Training options for a job market where engineering grads are in high demand
Career Guide: Engineering and Technology
There are good job prospects for graduates in this ever-changing industry: A UCD chemical engineering student, above.
The first engineers invented the wheel. Today, engineers continue to bring scientific ideas to life, inventing and maintaining the variety of products and tools we use in our everyday lives. This article would never reach your eyes without engineers to invent and maintain the printing presses or the computer you’re reading it on. Technologies from mobile phones to digital televisions and 3D cinemas exist because of engineers. So do hearing implants and laser surgeries. But engineers have also sent humans (and dogs) into space. Indeed, any invention you can think of exists because engineers exist.
Engineering and technology courses are for people with inventive, technical minds, who not only like seeing how things work but also like making them work better. And yes, an aptitude for maths is essential.
Engineering is intricately linked to science, and it is a highly diverse field. Most college courses are neatly divided into chemical, civil, electrical and mechanical engineering, but this doesn’t adequately describe what engineers do, with acoustic, software, biomedical, manufacturing and aerospace engineering among the many other fields.
Engineering courses can be demanding, with students putting in longer classroom hours than those lazy slobs in arts. But they are incredibly useful careers, with engineering and technology graduates in high demand across a range of careers.
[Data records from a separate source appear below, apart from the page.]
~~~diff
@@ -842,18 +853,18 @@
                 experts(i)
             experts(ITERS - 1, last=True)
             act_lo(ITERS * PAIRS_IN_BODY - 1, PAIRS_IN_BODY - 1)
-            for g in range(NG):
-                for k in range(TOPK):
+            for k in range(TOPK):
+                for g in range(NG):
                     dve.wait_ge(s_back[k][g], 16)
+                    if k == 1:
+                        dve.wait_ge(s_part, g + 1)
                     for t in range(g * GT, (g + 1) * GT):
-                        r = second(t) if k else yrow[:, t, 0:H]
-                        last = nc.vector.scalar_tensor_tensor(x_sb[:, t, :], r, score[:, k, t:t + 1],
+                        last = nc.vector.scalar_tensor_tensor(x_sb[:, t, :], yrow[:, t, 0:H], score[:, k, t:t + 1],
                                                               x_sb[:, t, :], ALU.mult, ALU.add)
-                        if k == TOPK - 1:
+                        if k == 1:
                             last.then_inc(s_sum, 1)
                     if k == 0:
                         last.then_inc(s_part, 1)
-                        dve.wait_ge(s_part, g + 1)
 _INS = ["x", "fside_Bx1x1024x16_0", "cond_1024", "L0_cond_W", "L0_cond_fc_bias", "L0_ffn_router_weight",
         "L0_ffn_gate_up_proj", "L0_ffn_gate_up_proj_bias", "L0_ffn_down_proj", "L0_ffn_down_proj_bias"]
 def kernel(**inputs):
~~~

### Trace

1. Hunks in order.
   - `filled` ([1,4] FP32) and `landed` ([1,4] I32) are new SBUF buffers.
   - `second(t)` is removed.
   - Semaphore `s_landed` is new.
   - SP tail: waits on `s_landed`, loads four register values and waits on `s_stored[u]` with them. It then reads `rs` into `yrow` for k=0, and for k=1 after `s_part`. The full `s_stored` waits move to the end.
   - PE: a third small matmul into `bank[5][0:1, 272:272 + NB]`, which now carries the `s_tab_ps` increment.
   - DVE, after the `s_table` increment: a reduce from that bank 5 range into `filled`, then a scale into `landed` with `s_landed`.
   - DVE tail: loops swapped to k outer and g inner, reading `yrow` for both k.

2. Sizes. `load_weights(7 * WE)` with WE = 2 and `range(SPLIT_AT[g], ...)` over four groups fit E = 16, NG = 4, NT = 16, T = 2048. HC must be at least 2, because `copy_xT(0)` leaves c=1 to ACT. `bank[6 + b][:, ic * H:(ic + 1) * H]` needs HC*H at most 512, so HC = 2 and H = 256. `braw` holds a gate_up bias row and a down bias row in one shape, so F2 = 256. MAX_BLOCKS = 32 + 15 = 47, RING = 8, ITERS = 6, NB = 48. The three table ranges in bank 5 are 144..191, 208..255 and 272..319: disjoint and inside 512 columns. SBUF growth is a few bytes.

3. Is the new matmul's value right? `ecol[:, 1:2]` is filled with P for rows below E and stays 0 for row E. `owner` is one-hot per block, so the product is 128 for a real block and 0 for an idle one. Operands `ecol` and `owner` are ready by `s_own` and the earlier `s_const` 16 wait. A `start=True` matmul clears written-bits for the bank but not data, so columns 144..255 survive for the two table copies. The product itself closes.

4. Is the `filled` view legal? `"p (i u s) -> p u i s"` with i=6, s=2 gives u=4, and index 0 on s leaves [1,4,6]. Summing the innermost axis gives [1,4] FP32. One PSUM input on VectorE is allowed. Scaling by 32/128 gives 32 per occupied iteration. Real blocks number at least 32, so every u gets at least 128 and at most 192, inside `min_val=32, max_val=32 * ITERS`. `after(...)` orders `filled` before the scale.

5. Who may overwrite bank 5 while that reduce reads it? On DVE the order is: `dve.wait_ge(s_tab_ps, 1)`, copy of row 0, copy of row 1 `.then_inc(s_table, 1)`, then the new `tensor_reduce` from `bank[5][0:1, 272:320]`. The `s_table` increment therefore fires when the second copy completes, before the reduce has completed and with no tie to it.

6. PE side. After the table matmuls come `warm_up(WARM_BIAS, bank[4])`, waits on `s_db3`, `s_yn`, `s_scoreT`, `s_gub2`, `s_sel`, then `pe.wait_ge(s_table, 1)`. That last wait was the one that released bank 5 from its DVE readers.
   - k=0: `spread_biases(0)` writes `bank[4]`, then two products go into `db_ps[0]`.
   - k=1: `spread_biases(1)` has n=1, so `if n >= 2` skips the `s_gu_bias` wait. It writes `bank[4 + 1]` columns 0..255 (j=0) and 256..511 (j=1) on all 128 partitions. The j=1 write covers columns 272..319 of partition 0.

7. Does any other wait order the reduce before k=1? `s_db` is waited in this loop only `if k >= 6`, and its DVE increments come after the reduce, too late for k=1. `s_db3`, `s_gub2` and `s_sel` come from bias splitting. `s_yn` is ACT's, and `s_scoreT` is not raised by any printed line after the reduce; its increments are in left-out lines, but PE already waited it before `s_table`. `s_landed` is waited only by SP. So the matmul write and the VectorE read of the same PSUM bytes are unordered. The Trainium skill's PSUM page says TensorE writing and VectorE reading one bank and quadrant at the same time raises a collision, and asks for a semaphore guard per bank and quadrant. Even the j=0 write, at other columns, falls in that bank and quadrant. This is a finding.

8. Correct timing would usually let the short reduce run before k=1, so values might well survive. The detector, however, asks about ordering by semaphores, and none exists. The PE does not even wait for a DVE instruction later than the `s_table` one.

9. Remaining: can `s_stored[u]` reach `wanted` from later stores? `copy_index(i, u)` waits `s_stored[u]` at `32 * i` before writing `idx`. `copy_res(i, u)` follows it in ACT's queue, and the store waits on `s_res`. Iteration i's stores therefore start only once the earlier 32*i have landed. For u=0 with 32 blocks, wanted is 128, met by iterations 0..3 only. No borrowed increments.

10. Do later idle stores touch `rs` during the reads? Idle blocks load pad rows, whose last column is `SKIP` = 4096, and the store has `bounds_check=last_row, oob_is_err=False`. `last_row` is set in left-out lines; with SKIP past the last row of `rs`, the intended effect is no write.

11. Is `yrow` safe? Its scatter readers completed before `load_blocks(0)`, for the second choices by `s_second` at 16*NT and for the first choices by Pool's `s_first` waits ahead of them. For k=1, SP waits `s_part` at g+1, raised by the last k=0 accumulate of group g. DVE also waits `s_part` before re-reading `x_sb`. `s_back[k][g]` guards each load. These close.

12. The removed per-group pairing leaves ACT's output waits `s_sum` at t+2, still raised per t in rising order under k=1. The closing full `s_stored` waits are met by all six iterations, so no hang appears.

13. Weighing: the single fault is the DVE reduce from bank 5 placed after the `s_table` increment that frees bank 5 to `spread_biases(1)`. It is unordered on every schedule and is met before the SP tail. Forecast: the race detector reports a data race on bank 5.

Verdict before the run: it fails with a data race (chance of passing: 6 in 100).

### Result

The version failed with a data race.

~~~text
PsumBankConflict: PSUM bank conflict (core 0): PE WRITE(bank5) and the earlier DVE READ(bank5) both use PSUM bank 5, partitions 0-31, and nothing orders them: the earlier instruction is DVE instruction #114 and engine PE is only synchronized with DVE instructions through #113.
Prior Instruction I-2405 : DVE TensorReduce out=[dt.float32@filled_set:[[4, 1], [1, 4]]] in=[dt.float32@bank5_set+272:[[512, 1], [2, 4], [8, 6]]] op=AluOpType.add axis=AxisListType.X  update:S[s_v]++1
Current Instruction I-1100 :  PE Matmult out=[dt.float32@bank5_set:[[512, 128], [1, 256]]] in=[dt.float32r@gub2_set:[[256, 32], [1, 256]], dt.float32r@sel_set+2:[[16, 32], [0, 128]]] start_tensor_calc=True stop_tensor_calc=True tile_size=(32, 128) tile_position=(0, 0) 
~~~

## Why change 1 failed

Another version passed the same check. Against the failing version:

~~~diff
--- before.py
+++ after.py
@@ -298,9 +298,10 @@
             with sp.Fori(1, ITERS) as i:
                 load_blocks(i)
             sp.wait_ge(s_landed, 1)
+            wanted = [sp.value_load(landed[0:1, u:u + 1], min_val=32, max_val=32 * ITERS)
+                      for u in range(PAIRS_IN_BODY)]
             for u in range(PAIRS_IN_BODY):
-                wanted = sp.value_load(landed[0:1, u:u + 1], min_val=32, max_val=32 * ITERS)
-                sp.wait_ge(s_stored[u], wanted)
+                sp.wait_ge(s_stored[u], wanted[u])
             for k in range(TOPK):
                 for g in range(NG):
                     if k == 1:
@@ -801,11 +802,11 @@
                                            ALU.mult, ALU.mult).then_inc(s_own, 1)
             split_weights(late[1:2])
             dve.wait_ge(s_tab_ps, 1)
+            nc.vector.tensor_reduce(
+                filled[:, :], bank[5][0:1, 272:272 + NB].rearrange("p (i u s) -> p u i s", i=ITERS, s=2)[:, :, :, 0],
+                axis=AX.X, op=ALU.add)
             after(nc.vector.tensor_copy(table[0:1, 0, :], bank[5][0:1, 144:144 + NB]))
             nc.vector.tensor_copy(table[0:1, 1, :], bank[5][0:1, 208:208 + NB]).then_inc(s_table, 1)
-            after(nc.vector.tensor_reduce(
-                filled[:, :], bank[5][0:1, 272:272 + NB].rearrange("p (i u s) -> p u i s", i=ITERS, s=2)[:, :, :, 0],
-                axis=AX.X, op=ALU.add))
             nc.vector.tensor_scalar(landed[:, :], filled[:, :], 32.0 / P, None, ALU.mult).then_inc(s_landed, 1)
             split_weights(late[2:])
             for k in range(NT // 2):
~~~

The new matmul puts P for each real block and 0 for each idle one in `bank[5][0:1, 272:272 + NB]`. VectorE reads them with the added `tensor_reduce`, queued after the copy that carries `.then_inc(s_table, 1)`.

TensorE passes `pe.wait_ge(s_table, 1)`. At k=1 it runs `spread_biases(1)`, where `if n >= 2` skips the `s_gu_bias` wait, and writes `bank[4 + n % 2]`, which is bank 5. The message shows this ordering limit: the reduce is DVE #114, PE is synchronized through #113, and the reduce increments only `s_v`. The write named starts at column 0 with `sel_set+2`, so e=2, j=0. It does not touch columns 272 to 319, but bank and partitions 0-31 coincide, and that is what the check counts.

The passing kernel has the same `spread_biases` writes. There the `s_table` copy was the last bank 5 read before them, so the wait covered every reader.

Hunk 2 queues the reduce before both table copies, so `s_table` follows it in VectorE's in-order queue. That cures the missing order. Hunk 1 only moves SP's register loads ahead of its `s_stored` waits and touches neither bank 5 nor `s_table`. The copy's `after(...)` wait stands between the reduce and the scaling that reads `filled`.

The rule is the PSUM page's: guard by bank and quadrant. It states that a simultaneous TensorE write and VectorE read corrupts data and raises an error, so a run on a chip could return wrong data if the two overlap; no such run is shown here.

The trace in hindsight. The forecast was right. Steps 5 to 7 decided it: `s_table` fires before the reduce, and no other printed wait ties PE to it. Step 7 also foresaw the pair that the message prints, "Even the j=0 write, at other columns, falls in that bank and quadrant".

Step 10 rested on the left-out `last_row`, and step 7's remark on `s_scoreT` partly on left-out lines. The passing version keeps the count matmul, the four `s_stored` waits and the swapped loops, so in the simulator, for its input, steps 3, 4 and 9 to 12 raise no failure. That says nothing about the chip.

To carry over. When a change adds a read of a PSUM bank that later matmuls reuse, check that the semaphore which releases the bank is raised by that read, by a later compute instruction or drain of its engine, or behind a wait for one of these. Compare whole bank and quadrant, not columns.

Demand for engineering and technology courses is on the rise, with applications for courses surging by over 51 per cent in the past five years. Meanwhile, a record one in three students sat higher level maths this year. All this hints at a promising future for engineering and technology graduates.
Where to study
Engineering and technology courses are perhaps the most well-represented at third-level, with Level 6/7 and Level 8 degrees on offer in each of Ireland’s seven universities and almost every institute of technology. Students may find it a little bewildering.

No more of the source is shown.